Task statement
In the listing below, find every line with the string "slower" and pull it out.

Information supplied

_ _ _ _

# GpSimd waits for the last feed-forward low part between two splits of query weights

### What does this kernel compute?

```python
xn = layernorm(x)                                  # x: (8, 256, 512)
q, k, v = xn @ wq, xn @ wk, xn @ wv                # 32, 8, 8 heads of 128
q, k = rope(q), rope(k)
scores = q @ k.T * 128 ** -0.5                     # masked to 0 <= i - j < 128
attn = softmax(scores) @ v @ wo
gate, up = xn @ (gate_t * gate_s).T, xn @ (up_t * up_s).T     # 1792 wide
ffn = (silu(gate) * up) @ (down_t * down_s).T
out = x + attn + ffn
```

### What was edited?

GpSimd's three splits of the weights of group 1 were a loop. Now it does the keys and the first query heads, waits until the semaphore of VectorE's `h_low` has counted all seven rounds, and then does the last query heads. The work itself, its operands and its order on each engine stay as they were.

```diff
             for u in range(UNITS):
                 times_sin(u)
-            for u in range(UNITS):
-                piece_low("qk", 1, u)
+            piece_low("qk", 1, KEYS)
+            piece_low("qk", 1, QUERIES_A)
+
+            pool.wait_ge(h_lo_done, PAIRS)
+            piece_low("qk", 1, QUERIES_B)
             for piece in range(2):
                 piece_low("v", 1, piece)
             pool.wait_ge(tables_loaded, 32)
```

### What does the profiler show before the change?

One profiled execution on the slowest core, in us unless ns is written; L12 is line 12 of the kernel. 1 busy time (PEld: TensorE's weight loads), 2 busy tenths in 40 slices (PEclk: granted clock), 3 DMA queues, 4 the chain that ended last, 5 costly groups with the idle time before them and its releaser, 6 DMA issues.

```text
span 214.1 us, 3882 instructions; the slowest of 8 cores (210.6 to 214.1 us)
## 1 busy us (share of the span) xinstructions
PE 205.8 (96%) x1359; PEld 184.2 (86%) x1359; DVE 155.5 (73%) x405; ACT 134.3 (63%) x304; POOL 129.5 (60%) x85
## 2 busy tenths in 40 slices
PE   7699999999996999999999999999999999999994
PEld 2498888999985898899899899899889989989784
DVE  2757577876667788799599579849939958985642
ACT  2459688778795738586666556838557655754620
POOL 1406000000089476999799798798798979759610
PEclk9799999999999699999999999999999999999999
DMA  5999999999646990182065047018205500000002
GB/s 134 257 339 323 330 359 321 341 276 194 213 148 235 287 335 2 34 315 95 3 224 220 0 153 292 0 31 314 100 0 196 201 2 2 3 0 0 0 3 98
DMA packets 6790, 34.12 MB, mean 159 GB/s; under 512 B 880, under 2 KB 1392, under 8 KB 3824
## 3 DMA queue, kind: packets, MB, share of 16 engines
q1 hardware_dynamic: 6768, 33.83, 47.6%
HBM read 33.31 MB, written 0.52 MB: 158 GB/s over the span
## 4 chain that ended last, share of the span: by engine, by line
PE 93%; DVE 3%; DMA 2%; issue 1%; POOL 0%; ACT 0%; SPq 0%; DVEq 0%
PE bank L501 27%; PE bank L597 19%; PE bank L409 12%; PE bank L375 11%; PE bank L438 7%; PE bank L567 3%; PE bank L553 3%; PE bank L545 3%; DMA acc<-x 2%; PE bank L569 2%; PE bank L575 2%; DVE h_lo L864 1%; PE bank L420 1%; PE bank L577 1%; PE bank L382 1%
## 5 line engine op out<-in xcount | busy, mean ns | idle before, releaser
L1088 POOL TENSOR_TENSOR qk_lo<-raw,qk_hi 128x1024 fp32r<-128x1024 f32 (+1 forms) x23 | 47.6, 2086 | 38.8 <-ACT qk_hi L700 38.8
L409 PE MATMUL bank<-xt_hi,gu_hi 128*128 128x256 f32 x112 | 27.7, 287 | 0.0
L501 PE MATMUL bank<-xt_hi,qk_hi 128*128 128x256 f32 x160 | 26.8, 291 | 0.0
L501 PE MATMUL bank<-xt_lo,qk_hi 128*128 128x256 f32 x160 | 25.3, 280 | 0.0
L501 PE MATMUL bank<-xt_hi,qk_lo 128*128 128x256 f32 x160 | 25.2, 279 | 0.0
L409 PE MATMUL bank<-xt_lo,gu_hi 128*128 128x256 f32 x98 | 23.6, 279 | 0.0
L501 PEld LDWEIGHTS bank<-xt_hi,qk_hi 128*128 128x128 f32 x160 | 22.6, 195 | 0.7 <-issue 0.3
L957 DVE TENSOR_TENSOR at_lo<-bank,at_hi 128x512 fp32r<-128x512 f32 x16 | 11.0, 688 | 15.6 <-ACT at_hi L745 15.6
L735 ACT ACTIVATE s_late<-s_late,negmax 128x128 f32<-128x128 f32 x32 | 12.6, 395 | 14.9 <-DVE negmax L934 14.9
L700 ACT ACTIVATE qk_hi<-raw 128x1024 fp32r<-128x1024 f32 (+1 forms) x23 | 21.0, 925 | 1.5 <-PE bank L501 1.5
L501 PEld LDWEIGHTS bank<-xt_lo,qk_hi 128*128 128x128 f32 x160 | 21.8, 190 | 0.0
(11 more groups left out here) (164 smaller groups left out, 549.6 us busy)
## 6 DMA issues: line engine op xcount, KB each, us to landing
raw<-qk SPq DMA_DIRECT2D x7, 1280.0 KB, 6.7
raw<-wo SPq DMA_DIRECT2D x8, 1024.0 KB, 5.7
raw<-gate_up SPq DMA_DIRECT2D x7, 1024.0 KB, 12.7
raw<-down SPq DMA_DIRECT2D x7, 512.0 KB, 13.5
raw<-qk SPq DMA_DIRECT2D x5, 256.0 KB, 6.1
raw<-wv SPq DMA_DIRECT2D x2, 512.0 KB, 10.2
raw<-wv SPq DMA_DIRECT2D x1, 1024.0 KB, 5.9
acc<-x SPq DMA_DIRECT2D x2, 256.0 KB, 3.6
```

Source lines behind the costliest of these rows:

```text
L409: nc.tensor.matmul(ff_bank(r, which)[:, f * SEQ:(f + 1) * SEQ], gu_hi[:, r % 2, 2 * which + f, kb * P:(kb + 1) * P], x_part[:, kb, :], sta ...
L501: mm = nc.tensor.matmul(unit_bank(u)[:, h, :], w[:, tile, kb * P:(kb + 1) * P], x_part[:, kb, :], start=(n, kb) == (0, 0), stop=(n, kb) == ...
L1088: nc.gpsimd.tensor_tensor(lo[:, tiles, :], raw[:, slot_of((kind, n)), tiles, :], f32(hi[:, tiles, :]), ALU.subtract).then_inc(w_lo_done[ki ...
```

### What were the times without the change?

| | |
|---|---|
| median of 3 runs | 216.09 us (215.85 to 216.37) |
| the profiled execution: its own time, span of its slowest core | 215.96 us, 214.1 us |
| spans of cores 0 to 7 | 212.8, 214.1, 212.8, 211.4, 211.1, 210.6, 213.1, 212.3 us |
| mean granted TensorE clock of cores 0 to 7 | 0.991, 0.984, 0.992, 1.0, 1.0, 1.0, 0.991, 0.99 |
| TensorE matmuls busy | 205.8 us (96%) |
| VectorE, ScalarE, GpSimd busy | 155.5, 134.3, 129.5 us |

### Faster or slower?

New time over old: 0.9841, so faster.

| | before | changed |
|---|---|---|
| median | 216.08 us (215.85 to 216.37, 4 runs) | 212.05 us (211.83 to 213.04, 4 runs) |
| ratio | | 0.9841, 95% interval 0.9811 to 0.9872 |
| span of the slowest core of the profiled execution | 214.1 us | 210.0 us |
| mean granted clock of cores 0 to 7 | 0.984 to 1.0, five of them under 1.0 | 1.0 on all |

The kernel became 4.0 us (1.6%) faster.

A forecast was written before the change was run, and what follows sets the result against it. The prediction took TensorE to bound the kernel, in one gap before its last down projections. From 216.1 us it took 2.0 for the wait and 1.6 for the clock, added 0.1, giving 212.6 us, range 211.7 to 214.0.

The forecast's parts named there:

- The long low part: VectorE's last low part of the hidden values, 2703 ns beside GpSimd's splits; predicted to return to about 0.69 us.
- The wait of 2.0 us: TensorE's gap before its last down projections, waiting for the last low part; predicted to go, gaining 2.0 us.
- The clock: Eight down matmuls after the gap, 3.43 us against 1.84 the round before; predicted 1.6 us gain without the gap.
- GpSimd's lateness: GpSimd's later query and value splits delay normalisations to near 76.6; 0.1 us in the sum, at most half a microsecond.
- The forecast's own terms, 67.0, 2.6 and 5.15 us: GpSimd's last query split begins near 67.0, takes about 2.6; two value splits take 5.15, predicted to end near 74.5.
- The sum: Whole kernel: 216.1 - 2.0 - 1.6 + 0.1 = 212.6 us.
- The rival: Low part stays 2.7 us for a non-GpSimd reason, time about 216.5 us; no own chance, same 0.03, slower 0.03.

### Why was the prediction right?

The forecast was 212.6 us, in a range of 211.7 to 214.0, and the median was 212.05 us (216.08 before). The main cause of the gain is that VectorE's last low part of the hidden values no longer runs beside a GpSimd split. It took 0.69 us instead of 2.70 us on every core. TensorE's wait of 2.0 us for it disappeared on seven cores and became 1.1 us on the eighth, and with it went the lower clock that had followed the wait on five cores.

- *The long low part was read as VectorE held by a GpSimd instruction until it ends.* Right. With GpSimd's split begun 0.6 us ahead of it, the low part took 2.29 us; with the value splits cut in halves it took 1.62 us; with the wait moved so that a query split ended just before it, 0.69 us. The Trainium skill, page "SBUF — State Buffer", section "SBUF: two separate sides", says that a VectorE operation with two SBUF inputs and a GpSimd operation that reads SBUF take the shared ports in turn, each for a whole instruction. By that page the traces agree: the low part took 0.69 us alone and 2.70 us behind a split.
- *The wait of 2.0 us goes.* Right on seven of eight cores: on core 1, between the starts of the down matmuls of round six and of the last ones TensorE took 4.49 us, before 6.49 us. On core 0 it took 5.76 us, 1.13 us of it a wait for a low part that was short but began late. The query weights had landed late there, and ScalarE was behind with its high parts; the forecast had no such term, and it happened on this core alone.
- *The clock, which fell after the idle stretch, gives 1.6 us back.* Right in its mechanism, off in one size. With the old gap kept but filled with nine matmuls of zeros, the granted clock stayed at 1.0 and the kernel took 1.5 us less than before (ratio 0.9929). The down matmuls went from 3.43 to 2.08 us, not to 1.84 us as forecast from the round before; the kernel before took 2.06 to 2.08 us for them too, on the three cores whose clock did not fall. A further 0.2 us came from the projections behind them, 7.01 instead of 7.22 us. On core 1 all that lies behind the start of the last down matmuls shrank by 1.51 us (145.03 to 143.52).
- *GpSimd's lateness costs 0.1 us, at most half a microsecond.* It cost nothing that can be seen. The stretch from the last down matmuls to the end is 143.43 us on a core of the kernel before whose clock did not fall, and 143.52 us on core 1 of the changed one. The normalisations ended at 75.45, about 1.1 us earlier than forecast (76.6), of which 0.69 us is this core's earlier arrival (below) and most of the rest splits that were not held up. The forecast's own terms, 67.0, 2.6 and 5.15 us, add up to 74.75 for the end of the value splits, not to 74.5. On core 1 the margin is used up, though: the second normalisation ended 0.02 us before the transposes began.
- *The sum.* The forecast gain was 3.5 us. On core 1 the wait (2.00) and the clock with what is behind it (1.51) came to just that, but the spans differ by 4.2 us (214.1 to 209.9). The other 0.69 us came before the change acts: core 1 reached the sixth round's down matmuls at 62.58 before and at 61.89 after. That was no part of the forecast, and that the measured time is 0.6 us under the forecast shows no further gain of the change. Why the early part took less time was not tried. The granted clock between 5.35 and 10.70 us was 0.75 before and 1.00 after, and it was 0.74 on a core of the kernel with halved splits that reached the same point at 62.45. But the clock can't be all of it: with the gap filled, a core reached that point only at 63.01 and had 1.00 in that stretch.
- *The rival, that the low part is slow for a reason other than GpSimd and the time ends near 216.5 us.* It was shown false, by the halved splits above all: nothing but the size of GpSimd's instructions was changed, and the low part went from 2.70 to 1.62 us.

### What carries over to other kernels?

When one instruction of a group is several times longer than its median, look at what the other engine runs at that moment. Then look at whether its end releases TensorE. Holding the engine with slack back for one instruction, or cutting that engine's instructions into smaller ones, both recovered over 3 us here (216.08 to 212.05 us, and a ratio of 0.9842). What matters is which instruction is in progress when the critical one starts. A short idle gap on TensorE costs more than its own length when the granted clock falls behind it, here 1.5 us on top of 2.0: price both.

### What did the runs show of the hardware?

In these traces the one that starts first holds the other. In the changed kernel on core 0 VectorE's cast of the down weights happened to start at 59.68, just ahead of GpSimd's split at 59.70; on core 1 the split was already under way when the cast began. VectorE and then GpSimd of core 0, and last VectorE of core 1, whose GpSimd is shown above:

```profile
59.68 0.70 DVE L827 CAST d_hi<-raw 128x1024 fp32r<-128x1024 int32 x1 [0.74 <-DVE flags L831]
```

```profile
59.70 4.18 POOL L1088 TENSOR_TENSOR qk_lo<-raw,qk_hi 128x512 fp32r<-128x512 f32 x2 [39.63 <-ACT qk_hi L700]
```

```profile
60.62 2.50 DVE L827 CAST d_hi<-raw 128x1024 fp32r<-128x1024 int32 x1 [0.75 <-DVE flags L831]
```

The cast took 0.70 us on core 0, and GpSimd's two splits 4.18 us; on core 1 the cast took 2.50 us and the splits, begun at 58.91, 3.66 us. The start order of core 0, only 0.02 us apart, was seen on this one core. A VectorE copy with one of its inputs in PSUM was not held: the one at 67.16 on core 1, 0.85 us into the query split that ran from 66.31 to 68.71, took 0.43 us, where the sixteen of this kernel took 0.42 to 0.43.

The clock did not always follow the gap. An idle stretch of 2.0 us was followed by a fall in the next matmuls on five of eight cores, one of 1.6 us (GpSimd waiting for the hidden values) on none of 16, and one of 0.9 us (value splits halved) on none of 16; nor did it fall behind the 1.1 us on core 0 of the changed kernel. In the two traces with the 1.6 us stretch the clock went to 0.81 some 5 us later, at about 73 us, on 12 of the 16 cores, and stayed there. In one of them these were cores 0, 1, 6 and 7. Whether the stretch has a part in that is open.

_ _ _ _

Exercise solution
### Faster or slower?
- The rival: Low part stays 2.7 us for a non-GpSimd reason, time about 216.5 us; no own chance, same 0.03, slower 0.03.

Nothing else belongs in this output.